Let’s start with a scenario: You wake up in the morning, ready to start your day with a nice hot shower. You turn your water on, waiting for it to warm up. Five minutes later, it’s still cold. You check your water heater. It’s leaking. Now you can’t have that hot shower, and neither can your spouse or kids. Great way to start off the day.
You’re stressed, frustrated, and overwhelmed. This is just one more thing to add to your plate. You get on Google and look up a few plumbing companies and start calling around, hoping— anticipating— that someone can take care of you and your family &helip; today.
Someone answers the phone. S/he is nice and pleasant as they greet you. You ask, “How much is it going to be to fix my water heater? Can you come out today?”
The CSR responds “It’s X dollars for us to come out. Then our technician will tell you an upfront price for how much it is going to be to repair. What is your address?”

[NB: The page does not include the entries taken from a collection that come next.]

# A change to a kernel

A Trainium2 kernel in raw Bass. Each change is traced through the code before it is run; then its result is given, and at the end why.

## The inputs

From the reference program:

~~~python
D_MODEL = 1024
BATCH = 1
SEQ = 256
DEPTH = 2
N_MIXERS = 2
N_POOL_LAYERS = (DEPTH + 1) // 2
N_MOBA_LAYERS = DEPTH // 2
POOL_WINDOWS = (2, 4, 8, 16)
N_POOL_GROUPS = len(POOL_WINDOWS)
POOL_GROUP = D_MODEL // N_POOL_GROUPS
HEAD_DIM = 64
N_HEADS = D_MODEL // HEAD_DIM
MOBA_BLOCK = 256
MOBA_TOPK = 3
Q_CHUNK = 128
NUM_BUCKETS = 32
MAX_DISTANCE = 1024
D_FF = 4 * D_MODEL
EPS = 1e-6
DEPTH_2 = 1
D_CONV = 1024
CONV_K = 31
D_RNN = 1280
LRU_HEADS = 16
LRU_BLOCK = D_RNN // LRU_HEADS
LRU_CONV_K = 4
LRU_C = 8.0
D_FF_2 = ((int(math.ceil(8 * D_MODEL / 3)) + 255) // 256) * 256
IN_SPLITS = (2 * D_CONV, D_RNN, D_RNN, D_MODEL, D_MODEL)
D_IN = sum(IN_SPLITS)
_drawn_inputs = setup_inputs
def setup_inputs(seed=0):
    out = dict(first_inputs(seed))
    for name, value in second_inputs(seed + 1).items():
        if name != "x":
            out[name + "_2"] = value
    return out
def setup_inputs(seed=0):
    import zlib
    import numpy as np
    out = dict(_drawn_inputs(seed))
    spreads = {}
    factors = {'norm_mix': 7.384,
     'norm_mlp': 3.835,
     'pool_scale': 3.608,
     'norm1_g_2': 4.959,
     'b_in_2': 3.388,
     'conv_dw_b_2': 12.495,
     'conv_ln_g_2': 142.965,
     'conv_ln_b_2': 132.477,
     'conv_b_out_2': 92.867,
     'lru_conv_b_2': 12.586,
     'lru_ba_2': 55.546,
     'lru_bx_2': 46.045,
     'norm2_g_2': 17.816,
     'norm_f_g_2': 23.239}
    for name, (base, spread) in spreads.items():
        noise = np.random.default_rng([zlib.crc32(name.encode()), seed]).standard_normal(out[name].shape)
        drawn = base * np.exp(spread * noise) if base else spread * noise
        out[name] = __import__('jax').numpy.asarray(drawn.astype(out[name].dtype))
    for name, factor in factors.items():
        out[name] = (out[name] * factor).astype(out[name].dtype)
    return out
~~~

You sit there, considering if you should call around or just go with it. You didn’t really feel cared about. You felt like you were being processed. They just answered the phone to take your money and get your address. You don’t feel special or at all like a valued customer. And you don’t want to pay X dollars just for someone to come out to your home and tell you what you already know — it is broken.
This scenario happens all day, every day. This is customer service. Someone answers the phone, responds to all your questions, and asks for your address. It is a Q&A session. It is not a conversation. Sure the CSR can be pleasant and nice, but that isn’t enough anymore. Not if you want to stand out from your competition.
Customer service is reactive. It is a title or position. More time is taken telling others about company routine and policy and taking information rather than the giving of time. Customer service reps should be asking questions, showing compassion, getting customers to talk about themselves, their needs, and how they are feeling. That is the difference between providing customer service versus a customer experience.
By developing the skills to be proactive, we will be able to make a deeper, lasting impression on our customers. Take the initiative of being the one to ask questions. Give a little bit of your time and make a connection with them. When they call in and ask, “How much is it going to be to fix my water heater? Can you come out today?” Our proactive response should be:
“Yes! I can certainly help you out with that today. What is your name?”
“When did your water heater stop working? Has this ever happened before? Is it gas or electric? How old is it? Do you have kids or elderly folks in the home?”
“Oh no! That is no fun! I know cold showers can be miserable! I’m so glad you called today. I am going to take care of you. What does your schedule look like? When can we come out?”
It all comes down to how we make people feel. If they feel good, they will do business with us. As we learn to be proactive in our conversations and validate customers in their emotions, we will begin to notice that we get more done in less time because people LIKE us, and our conversations will become easier. Customers have an emotional need to be understood. Talk to them about their needs before you talk to them about their address. If we do this, we will be providing experiences, not just answering phones and taking information.
Look for ways that you can take more initiative, be more observant, and give of your time to your customers. Let’s not be just another company that answers a phone. Let’s strive to make connections with those we work with in a new and fresh way and provide better experiences.